Sovranità e identità contro il tiranno globale

Fonte: Interesse Nazionale

…Ma se il pensiero corrompe il linguaggio,
anche il linguaggio può corrompere il pensiero.

George Orwell

Finché non diverranno coscienti della loro forza non si ribelleranno.
E, finché non si ribelleranno, non diverranno coscienti della loro forza.

George Orwell

Centosettant’anni dopo la celebre definizione di Metternich, l’Italia sembra tornata ad essere nulla più di “un’espressione geografica”. So che non si tratta di una valutazione accettata ma quel che io vedo, e che chiedo di confutare a chi vi riuscisse, è un Paese spogliato d’ogni sovranità e in crisi d’identità, con in tasca una moneta straniera, Berlino per capitale effettiva, un inglese impostore eletto a nuova madrelingua ed il relativismo culturale a sovrintender le menti in vece di religione di Stato.

Mi perdonerete se salto a pie’ pari il primo punto, ma dell’euro ho già scritto così tanto da rischiare la pedanteria. Basti ricordare che anche Vincenzo Visco, ex ministro delle Finanze di Romano Prodi, ha ora dovuto ammettere, in palese contrasto alla narrazione tuttora egemone a sinistra, che la moneta unica è “un marco tedesco sottovalutato”.

Per quanto iperbolica, dubito poi che la pur fastidiosa immagine di Berlino capitale richieda spiegazioni particolarmente approfondite. Come noto, infatti, la lunga stagione italiana dei governi tecnici, cominciata nell’estate del 2011 e temo ancora lontana dall’auspicabile fine, fu conseguenza di una violenta impennata dello spread, innescata, guarda caso, da una maxi-vendita dei Btp fin lì gelosamente conservati nelle casseforti di Germania. Fu la Cancelliera Merkel in persona poi, una volta vinta la campagna d’estate dello spread, a dichiarare ufficiosamente il “protettorato tedesco”, dettando punto per punto l’agenda politica di Roma con la famigerata formula – evoluzione delle antiche condizioni di pace – dei “compiti a casa”. Da allora Berlino dispone, magari per mezzo dei suoi ventriloqui di Bruxelles, e Roma esegue, vergando con le lacrime e il sangue degli italiani quaderni su quaderni di “compiti a casa”…

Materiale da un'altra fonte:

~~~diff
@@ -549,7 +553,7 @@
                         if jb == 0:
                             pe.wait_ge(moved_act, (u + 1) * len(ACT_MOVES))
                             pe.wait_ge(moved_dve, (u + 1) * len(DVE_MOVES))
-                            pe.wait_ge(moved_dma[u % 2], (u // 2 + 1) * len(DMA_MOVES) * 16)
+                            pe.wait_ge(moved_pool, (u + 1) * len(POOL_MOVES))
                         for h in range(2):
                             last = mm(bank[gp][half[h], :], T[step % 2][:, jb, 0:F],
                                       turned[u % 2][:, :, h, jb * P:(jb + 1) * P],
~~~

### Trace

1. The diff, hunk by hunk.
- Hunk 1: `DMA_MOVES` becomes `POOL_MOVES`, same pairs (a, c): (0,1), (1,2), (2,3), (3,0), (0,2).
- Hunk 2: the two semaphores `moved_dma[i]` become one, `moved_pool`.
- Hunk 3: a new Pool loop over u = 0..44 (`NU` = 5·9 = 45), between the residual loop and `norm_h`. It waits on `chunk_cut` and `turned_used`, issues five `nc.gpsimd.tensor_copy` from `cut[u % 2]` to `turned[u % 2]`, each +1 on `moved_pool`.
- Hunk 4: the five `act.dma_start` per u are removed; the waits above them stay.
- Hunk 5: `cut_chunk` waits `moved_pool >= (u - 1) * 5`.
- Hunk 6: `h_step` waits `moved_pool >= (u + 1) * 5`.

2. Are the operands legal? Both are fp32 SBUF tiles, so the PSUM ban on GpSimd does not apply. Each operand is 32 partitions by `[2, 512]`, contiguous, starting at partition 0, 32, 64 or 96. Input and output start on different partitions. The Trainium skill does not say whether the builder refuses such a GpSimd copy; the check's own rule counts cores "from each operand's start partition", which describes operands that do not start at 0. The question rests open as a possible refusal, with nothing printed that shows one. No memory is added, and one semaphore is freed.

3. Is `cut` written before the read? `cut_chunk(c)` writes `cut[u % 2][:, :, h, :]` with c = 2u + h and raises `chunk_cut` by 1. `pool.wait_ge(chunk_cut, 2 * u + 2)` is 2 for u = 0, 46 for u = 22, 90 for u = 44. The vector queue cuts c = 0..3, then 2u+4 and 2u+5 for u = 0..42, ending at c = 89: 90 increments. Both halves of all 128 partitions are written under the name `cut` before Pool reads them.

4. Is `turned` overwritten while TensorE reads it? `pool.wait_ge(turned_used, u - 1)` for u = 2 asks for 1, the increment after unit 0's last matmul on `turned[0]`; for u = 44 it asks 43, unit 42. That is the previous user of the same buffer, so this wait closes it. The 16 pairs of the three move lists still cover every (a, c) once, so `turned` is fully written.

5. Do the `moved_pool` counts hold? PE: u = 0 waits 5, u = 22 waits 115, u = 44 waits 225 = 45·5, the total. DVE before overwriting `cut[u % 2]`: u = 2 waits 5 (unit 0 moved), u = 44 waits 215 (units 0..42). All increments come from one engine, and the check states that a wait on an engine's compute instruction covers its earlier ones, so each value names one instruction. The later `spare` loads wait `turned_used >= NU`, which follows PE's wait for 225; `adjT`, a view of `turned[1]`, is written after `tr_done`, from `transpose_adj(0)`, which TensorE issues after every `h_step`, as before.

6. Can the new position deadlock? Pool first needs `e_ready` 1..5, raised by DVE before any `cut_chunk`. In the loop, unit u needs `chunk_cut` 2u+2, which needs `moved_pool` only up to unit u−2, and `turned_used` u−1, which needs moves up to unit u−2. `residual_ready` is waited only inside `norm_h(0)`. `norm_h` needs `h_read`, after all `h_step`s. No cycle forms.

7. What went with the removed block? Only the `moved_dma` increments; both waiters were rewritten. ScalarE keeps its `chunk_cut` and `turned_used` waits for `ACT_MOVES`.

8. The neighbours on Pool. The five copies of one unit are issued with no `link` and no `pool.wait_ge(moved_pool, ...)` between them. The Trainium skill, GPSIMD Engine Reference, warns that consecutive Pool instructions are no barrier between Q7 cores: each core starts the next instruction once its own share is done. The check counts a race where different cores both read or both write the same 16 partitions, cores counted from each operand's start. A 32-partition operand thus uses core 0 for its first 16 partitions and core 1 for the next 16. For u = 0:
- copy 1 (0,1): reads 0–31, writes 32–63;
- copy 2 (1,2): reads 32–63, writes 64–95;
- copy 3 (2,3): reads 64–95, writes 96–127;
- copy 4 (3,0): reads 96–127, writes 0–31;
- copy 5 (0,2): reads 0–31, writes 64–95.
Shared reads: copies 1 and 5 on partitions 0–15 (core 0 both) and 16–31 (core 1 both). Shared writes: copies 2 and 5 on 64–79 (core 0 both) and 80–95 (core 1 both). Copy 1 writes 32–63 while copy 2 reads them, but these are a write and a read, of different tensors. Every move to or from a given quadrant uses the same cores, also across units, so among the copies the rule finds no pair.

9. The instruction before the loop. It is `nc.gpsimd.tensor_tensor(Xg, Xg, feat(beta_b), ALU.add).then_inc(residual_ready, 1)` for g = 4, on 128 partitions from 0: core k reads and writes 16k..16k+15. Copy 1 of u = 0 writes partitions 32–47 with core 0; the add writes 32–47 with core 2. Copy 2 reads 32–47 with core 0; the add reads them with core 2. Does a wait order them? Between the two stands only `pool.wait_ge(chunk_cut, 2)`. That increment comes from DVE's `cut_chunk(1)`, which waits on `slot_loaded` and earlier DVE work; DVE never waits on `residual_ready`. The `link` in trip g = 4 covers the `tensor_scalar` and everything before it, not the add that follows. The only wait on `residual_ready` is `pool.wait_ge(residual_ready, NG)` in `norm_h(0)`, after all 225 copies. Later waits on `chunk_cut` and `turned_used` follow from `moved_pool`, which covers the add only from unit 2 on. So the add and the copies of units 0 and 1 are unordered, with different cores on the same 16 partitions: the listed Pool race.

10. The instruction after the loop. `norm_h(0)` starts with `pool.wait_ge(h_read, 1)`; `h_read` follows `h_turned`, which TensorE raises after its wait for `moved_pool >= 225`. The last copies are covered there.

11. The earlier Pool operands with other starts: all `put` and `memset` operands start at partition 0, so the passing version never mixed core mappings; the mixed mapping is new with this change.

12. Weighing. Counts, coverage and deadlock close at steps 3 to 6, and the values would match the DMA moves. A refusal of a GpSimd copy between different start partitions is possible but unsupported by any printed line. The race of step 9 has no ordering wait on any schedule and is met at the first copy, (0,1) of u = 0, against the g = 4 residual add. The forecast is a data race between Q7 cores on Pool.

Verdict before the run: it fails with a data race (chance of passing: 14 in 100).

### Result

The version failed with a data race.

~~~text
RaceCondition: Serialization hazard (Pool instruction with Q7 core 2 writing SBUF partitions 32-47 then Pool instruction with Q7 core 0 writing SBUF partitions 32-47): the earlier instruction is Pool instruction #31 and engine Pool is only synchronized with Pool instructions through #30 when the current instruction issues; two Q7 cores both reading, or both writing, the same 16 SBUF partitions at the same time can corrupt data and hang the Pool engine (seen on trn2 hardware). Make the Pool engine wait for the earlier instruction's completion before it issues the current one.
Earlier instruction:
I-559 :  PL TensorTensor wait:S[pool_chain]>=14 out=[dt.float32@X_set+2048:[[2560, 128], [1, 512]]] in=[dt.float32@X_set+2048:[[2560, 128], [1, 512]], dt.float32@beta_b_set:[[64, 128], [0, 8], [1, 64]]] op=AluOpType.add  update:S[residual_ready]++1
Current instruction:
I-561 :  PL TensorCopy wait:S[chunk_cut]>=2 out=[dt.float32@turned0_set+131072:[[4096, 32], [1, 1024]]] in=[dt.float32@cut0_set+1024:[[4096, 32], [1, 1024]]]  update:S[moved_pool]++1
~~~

Desidero tuttavia far notare che alla docile accettazione del giogo tedesco è andato aggiungendosi, da qualche tempo, uno spettacolo altrettanto mortificante, ma ancor meno comprensibile: l’oblio organizzato della lingua italiana, ovvero dell’ultimo retaggio ancora intatto della nostra identità nazionale.

Con una decisione giudicata oltraggiosa persino dall’Accademia della Crusca, il Ministero dell’Università e della Ricerca guidato da Valeria Fedeli ha infatti stabilito che i Progetti di Ricerca di Interesse Nazionale (Prin) che ambiscano al finanziamento pubblico dovranno essere scritti in inglese, tollerando tuttavia che i candidati che lo desiderino alleghino alla domanda una copia sussidiaria in italiano. E’ dunque vero, come ha subito protestato il ministero, che “è scorretto dire che la lingua italiana sia stata bandita”. In effetti è stata solo degradata, in Italia, al rango di una lingua complementare e facoltativa.

Sbaglia di grosso, peraltro, chi tenta di ricondurre la portata della questione ad un livello settoriale, ricordando che le pubblicazioni scientifiche internazionali vengono di norma compilate in inglese. Il bando, infatti, ammette anche Prin di natura umanistica; dunque persino chi volesse presentare un progetto orientato alla conservazione della poesia vernacolare sarà costretto a spiegarlo …in inglese. Se non siamo all’assurdo, poco ci manca.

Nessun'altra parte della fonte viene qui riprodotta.